Participer aux Jeux Olympiques de Paris 2024 était "l’apothéose" pour Léon Marchand. À seulement 22 ans, le nageur à remporté quatre médailles d’or faisant de lui une icône du sport français. Une prouesse pour le nageur passé de l’ombre à la lumière. Cette nouvelle notoriété, il la "prend en pleine tronche aujourd’hui". "On ne va pas se mentir, ça arrive d’un coup. J’y avais pensé […] mais là je vais le vivre concrètement", confie-t-il à Franceinfo. Conscient des enjeux de sa médiatisation, il explique : "Je pense que je vais perdre un peu de spontanéité dans ce que je vais faire publiquement. Je vais avoir un groupe qui me suit un peu partout mais franchement ça le fait, c’est ma famille, c’est des proches donc je le vis bien".

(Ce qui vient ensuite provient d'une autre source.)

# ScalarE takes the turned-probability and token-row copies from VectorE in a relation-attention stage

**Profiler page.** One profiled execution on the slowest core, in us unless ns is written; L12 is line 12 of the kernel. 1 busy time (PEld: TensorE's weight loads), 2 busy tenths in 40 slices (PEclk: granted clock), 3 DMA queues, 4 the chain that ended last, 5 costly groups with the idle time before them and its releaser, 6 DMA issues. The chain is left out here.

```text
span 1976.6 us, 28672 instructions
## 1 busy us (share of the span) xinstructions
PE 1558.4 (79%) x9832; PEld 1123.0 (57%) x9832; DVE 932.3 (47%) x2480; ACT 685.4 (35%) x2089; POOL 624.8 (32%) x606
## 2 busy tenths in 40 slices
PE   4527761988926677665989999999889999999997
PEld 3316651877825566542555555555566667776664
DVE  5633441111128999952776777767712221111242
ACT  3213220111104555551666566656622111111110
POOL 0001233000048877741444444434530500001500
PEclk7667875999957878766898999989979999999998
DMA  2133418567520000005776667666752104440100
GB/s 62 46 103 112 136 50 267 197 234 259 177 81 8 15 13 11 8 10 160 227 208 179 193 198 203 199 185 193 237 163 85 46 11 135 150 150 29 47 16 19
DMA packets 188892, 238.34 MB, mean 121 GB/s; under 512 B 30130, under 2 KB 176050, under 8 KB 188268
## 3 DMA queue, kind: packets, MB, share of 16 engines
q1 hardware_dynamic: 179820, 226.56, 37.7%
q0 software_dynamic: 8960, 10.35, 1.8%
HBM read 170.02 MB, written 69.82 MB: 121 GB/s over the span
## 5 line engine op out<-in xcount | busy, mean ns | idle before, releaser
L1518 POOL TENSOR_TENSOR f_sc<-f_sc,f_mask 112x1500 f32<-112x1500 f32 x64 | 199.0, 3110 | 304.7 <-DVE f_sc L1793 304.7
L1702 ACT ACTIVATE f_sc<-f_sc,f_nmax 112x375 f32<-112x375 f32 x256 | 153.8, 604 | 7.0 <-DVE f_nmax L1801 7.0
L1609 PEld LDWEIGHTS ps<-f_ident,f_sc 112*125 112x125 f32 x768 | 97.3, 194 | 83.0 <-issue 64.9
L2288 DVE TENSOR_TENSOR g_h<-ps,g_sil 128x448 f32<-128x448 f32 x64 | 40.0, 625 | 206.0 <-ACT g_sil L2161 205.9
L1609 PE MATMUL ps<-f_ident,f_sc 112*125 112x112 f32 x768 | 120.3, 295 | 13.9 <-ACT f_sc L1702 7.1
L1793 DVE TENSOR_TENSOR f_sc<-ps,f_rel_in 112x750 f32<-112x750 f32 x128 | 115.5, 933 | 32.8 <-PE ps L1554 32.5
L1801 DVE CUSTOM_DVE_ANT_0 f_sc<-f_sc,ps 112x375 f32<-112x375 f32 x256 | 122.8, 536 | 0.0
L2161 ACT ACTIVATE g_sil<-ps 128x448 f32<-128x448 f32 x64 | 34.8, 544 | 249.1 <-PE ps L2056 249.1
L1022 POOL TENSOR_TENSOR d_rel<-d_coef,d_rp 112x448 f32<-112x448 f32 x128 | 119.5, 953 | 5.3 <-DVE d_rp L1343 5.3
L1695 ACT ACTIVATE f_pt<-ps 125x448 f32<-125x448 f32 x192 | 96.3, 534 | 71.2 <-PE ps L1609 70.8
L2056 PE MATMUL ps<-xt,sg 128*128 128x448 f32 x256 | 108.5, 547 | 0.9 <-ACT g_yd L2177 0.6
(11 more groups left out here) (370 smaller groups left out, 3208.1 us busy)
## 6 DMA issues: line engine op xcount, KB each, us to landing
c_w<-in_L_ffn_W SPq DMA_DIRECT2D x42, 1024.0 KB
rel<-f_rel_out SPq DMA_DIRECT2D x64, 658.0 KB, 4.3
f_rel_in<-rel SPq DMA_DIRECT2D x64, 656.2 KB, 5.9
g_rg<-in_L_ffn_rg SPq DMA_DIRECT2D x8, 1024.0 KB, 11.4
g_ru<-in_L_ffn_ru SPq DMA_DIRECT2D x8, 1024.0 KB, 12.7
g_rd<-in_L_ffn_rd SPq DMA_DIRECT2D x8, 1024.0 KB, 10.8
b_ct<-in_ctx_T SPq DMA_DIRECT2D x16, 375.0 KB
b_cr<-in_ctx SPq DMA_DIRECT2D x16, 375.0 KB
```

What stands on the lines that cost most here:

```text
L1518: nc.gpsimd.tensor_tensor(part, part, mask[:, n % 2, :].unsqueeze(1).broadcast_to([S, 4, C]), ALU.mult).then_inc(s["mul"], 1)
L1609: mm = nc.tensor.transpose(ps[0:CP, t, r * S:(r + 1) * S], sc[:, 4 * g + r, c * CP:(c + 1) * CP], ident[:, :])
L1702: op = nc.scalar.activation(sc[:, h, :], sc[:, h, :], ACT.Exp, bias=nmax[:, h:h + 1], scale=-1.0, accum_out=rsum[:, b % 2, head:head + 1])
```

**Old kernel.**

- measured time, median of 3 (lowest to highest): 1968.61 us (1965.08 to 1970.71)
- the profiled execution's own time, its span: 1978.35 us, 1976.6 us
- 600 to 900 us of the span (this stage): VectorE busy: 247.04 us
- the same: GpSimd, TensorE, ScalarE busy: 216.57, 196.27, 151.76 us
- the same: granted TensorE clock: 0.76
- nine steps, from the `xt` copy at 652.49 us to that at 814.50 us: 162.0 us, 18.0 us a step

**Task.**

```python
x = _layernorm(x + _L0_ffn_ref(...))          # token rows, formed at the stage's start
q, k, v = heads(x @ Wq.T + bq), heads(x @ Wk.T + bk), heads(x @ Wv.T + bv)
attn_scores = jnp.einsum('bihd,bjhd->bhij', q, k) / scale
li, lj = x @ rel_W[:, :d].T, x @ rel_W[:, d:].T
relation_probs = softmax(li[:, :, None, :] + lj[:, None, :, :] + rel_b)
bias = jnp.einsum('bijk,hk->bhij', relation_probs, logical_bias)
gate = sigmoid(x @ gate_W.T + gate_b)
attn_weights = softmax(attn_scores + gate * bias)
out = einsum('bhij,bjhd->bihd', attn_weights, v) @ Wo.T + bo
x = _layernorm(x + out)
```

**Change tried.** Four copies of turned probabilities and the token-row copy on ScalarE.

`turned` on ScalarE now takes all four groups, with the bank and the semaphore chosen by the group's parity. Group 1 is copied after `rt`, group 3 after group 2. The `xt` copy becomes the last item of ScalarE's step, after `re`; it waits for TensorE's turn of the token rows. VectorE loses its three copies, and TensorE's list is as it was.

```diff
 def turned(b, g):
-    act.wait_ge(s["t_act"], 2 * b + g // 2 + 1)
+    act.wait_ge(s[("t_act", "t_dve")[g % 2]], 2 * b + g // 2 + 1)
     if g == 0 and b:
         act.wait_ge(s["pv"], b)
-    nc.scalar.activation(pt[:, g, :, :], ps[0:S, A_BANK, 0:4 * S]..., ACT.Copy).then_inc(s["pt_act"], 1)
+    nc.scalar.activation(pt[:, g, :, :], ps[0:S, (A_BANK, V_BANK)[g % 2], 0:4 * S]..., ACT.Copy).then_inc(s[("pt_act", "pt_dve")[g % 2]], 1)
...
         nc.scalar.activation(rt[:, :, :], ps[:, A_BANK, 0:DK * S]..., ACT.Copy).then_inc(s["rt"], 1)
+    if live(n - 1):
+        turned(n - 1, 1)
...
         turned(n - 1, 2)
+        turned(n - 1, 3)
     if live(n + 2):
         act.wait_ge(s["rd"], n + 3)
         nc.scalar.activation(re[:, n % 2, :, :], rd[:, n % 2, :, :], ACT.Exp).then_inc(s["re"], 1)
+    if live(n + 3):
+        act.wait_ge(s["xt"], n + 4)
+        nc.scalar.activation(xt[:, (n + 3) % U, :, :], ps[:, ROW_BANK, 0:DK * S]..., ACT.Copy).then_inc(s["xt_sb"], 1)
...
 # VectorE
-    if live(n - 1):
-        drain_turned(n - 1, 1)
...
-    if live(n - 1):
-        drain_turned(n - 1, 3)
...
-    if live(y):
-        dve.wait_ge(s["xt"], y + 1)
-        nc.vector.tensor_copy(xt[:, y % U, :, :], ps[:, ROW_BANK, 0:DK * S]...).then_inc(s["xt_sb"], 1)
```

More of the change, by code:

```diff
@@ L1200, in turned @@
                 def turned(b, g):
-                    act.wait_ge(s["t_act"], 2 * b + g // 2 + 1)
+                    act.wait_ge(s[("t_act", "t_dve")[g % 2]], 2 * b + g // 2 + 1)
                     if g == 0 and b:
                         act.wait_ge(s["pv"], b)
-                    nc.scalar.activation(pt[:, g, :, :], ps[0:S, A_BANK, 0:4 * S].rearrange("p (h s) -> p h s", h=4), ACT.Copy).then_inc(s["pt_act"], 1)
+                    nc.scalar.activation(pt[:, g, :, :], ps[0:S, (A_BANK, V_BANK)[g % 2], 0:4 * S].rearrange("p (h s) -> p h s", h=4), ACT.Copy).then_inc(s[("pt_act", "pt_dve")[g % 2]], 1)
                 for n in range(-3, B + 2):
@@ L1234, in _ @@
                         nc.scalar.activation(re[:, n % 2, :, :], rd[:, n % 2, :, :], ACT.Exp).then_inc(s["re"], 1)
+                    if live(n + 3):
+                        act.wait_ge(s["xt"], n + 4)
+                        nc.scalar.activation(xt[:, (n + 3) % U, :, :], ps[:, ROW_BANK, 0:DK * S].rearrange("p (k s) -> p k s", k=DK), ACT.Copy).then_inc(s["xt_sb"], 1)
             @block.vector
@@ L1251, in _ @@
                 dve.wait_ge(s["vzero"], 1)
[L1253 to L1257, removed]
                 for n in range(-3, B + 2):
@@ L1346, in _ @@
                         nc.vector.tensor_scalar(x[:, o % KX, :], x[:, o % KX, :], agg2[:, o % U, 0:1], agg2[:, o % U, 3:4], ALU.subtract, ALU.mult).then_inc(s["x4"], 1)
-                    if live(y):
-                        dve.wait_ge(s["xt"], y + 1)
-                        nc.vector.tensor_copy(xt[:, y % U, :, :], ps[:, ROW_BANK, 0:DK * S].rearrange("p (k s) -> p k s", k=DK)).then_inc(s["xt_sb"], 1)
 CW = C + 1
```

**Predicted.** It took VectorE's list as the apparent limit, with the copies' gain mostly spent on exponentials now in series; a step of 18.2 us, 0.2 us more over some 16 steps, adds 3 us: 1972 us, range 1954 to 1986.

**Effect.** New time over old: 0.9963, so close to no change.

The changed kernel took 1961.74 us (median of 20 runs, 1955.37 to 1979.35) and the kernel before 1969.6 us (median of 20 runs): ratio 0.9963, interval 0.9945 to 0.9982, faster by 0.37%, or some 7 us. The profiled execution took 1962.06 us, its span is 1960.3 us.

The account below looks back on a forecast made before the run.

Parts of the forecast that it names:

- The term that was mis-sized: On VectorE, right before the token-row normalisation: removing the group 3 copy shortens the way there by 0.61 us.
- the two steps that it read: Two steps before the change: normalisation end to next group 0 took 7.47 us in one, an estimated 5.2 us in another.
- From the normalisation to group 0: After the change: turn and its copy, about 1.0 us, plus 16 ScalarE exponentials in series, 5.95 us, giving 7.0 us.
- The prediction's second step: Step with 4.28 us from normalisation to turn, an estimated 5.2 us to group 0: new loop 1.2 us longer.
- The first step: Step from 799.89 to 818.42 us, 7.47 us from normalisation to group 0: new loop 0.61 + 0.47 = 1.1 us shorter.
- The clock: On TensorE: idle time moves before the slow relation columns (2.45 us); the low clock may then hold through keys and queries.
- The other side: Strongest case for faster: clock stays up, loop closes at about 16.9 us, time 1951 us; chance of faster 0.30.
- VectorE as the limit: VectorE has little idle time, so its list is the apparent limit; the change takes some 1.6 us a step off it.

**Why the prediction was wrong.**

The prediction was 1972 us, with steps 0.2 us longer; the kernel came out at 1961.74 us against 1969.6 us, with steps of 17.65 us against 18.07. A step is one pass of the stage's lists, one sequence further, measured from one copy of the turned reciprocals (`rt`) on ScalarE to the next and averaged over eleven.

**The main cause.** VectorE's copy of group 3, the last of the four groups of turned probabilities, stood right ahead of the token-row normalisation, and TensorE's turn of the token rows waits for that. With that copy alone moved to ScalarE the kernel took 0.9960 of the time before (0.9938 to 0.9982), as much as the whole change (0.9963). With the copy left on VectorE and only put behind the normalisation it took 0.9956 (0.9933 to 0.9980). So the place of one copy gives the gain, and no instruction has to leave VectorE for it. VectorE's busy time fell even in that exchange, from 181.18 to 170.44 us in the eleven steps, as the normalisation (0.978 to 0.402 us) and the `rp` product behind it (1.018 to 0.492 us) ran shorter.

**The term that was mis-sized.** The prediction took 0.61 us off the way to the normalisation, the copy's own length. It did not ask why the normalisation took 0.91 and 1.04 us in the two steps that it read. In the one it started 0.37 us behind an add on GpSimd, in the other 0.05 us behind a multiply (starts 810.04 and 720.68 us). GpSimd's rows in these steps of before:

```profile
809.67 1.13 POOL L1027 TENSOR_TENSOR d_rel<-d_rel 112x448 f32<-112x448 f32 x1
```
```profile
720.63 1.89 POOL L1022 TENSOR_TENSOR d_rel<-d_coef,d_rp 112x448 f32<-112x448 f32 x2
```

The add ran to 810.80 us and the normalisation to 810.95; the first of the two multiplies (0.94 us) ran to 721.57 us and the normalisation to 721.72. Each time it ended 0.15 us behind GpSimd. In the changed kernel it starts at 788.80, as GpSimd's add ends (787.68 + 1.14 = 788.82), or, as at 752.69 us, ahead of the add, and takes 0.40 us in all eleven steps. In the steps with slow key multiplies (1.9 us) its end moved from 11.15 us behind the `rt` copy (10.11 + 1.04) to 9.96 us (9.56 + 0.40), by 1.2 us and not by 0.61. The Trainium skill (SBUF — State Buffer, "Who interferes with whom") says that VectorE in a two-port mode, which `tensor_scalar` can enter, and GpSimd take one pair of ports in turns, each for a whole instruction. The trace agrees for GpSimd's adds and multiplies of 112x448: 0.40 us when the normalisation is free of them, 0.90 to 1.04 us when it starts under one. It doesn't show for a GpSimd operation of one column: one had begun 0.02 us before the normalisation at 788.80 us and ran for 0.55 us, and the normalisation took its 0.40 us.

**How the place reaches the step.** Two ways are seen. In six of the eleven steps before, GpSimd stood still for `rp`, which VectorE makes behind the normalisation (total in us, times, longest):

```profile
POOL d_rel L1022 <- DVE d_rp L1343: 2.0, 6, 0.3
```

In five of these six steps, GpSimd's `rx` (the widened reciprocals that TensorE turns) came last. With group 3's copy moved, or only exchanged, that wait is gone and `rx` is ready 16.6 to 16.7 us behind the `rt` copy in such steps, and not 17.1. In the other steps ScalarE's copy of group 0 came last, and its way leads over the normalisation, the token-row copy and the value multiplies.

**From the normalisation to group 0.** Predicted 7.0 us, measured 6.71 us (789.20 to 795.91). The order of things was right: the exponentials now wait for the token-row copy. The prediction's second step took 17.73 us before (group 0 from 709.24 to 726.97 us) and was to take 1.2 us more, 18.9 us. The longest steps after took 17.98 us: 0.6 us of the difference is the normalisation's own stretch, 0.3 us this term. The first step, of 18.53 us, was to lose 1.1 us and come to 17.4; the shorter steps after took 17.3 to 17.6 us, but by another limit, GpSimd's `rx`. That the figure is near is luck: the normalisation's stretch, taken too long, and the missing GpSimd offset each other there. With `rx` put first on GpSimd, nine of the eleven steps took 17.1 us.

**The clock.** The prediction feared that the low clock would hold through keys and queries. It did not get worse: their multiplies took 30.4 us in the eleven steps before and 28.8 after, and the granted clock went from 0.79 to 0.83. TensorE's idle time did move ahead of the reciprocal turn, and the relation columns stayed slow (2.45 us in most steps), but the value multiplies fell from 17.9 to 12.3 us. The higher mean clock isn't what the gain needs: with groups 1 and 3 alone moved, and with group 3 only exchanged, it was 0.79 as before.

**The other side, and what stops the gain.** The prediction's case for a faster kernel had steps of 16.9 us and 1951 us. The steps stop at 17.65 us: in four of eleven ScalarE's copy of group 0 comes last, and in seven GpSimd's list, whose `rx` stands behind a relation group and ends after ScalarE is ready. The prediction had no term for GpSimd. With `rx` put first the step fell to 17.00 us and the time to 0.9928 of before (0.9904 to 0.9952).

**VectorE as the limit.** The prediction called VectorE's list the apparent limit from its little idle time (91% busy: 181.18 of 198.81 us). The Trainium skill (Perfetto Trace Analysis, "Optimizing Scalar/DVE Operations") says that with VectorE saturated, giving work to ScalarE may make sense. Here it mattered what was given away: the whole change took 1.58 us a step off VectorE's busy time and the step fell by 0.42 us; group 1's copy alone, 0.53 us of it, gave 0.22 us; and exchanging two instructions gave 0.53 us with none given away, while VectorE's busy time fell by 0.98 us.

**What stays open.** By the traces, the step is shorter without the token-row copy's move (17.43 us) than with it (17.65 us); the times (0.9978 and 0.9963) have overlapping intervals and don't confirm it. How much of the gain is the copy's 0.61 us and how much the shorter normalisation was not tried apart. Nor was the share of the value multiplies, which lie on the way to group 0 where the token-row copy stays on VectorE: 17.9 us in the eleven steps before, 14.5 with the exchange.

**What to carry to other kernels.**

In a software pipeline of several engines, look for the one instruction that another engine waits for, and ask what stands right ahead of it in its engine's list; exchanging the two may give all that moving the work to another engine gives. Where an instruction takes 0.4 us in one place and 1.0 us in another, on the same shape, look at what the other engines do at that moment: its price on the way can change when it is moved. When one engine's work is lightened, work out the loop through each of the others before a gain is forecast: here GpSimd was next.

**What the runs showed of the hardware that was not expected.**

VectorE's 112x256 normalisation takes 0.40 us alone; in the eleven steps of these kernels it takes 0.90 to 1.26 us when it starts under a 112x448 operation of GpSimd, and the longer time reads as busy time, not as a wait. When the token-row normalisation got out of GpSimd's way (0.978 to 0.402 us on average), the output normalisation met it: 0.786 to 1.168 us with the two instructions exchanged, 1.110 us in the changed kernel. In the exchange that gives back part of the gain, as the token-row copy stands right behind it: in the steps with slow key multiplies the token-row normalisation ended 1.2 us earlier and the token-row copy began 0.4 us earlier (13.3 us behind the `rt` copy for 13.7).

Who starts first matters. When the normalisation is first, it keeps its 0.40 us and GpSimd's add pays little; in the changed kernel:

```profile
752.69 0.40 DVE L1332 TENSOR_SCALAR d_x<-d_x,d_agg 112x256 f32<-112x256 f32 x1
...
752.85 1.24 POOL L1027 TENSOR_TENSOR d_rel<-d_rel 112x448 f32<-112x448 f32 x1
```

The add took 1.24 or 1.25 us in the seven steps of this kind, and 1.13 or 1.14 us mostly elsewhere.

Il ajoute : "La natation ce n’est pas un sport valorisé comme le football. Briller à la maison, c’est énorme parce qu’il y a plus de visibilité. Si les enfants s’intéressent de plus en plus à la natation, c’est énorme, c’est mon job aussi". À Eurosport, il admet que l’effervescence autour de lui lors des épreuves a pu être "choquante" pour lui : "Parce que je n’ai jamais vécu ça dans une piscine, tout simplement. Et là, c’étaient des Français qui scandaient mon nom, 15 000 personnes, c’était assez génial". Avant d’ajouter : "Je le vis bien, ça fait beaucoup d’un coup forcément pour mes petites épaules de 22 ans. Je vais réaliser tout doucement, je suis bien entouré donc ça va le faire".
La vie de Léon Marchand aux États-Unis
C’est bien loin des strass et des paillettes que Léon Marchand s’entraîne. Né à Toulouse, le jeune homme s’est installé aux États-Unis où vit son célèbre coach Michael Phelps, "l’homme aux 23 titres olympiques". "En Arizona, je suis un étudiant anonyme, je suis serein, en tongs toute l’année puisqu’il fait toujours beau. Je nage toujours en extérieur", confiait-il à Gala quelques mois avant son arrivée à Paris pour les Jeux Olympiques. Étudiant en informatique, il y côtoie "des gens qui n’ont rien à voir avec [son] sport" : "Ça m’aide à garder les pieds sur terre, à rester lucide surtout en cette année olympique". "Entouré par d’autres grands champions", là-bas "tout est réuni" pour qu’il soit "performant au sein d’un groupe".
Ses quatre médailles d’or aux Jeux Olympiques de Paris étant la réalisation de son rêve américain, il confie à nos confrères : "J’aime ce pays et il n’est pas impossible que je m’y installe après ma carrière". Un choix qu’il explique également à Eurosport : "C’était un avantage pour moi d’être aux Etats-Unis, je peux m’entraîner tranquillement. Il y a beaucoup de champions du monde aux Etats-Unis. J’étais bien là-bas, j’ai essayé de me détacher de tout cet engouement et après c’est monté tout simplement crescendo quand je suis arrivé ici".